O que me deixa muito confortável para elogiar a opinião de um velho. Não porque é velho, mas porque é inteligente, sábio e corajoso. Em geral, quem chega bem à velhice não é porque foi corajoso, mas porque foi muito cuidadoso. Os bons morrem cedo. Ainda bem que volta e meia esquecem de levar um Gunnison da vida.

Depois dos 60 anos, devido à uma queda de moto de vários anos antes, ele passou a ter uma doença degenerativa no quadril, ficando praticamente aleijado, só andando com a ajuda de uma bengala especial. Quais as implicações disso? Bem, teve que modificar a sua moto. Agora a moto tinha um comando manual para engatar a primeira e Gunnison tinha que andar mais para trás, ocupando o espaço da garupa. Mas, e sua mulher que sempre o acompanhara nas viagens? Simples, ela aprendeu andar de moto e agora viajavam em dupla.

Como professor, Gunnison se sente à vontade para fazer críticas à educação oficial, que nos prepara para termos um pensamento único, amarmos o trabalho acima da vida, buscarmos a felicidade na compra de produtos tecnológicos e nos atolarmos em dívidas. Sim, mas e os nossos instintos para aprendermos coisas novas, e nossa curiosidade natural para o novo? Simples, ligue a Discovery Channel e passe a vida sonhando que você está realmente descobrindo algo, não apenas digerindo o vômito alheio.

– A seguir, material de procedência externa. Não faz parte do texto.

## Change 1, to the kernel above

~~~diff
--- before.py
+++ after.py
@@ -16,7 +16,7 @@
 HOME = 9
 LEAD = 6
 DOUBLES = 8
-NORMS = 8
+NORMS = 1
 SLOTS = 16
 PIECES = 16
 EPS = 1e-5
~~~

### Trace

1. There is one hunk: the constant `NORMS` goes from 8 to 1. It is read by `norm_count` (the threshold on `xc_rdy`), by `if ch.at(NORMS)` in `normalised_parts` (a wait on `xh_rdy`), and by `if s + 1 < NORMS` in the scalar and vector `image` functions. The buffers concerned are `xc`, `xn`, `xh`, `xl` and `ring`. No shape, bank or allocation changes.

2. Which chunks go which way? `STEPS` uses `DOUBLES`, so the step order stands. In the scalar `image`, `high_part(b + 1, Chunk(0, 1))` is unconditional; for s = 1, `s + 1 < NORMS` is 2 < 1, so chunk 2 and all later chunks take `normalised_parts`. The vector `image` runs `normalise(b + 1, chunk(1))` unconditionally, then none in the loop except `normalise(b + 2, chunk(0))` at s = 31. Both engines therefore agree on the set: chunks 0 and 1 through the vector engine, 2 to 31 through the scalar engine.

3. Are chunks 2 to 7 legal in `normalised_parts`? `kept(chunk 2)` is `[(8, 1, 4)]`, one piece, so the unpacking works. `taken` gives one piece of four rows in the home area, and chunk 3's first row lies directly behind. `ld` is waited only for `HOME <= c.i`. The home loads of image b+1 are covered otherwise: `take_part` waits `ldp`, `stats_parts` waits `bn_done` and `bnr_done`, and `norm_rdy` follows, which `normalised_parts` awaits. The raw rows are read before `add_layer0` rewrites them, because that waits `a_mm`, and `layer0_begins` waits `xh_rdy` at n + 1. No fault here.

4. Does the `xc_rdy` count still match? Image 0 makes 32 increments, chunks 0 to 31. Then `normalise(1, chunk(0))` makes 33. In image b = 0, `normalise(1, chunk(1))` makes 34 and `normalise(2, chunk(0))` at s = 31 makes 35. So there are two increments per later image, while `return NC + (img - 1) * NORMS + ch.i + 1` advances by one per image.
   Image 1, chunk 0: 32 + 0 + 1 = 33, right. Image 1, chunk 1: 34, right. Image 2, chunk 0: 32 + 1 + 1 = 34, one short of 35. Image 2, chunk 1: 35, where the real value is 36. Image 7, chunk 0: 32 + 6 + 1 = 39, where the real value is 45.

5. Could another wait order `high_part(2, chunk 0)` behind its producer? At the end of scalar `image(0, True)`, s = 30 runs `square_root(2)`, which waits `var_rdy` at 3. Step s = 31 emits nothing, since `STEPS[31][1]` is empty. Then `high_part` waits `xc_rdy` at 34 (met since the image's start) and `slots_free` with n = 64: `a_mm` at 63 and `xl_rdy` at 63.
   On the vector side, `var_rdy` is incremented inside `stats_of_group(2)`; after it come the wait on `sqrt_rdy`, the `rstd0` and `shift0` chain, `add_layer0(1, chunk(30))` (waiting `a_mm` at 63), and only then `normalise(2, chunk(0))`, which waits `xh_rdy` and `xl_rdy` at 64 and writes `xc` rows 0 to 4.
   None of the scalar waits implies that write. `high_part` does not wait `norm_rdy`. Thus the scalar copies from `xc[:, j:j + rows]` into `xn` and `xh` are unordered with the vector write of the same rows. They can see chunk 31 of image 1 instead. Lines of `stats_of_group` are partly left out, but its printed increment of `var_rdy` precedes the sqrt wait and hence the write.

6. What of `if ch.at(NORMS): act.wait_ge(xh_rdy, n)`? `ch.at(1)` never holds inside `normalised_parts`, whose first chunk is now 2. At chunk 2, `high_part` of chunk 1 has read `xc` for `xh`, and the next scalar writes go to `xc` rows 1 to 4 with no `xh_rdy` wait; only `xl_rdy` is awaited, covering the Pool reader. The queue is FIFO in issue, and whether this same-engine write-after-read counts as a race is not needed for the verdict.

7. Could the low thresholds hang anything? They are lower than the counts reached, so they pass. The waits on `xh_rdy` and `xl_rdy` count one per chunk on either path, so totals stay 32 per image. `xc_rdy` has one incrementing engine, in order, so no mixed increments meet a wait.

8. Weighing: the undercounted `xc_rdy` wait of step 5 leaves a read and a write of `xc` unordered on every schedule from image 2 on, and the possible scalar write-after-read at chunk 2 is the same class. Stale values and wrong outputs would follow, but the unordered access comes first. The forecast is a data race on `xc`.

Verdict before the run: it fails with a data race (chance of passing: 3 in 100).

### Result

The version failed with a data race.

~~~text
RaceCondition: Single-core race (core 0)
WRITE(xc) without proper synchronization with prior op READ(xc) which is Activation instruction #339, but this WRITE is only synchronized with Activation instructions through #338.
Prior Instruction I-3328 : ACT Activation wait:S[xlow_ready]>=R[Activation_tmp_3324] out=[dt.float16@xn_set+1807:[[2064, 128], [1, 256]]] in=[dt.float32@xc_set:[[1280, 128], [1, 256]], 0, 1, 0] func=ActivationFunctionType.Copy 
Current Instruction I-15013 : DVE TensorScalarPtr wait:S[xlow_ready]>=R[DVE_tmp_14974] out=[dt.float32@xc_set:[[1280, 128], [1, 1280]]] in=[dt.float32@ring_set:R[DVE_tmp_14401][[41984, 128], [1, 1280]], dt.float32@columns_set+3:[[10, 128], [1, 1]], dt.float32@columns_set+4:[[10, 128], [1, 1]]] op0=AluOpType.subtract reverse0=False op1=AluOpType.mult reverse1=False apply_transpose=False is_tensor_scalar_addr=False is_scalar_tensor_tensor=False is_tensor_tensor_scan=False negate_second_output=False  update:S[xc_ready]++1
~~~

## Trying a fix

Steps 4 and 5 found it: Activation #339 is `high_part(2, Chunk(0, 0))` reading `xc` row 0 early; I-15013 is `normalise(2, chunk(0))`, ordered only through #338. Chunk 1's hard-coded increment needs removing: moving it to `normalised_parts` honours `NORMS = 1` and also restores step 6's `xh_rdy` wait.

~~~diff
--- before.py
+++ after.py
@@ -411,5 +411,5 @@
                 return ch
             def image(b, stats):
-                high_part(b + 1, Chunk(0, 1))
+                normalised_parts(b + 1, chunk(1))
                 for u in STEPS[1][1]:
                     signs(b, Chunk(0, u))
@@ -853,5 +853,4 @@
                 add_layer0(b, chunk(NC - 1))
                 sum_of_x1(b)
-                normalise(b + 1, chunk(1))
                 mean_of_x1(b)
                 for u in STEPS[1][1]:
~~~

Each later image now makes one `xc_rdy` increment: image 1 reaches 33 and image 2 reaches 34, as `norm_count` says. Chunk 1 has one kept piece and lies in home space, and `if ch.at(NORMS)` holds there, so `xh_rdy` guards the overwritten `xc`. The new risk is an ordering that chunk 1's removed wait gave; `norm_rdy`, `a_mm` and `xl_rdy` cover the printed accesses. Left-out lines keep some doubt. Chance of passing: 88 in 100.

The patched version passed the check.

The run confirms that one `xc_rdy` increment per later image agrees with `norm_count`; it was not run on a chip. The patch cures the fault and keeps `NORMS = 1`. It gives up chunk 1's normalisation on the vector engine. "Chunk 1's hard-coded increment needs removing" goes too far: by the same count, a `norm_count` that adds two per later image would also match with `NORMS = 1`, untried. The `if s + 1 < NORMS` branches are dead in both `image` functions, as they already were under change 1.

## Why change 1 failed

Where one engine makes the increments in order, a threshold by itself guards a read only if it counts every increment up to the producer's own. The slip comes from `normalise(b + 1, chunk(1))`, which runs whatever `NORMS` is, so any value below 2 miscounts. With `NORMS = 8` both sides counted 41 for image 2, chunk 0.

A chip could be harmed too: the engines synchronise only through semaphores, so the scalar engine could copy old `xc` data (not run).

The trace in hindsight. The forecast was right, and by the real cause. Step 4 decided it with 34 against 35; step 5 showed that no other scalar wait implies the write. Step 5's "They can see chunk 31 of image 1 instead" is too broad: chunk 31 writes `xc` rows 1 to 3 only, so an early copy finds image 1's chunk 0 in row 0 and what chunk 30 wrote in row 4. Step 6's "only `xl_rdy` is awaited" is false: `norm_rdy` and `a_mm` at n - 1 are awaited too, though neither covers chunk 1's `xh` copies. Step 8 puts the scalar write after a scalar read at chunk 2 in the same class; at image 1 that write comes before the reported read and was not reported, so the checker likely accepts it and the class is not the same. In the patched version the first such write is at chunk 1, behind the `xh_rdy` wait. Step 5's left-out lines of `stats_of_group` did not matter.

O mote principal do livro é uma viagem de moto que ele fez para comemorar os seus 75 anos de idade. Foram 7.500 milhas, 100 milhas por cada ano. Durante essa viagem ele foi lembrando de tudo o que viveu, dos moinhos que enfrentou e dos dragões que derrotou.

A lição que ele nos deixa é de que vale a pena ter a coragem de fazer o que dá prazer, mesmo que você seja visto pelos outros como improdutivo. Pode parecer egoísmo, mas não é. Quem deixou algum legado sempre estava fazendo algo que lhe dava prazer, não se preocupando em seguir o check-list do sucesso profissional.

Gunnison escreveu o livro em 2002, quando tinha 83 anos. Eu não sei se ele já morreu ou não. Também não quero saber. Não importa. Como ele mesmo disse, ele sempre estará vivo nas últimas páginas do livro que escreveu, enquanto alguém estiver lendo. É verdade. Eu o encontrei por lá.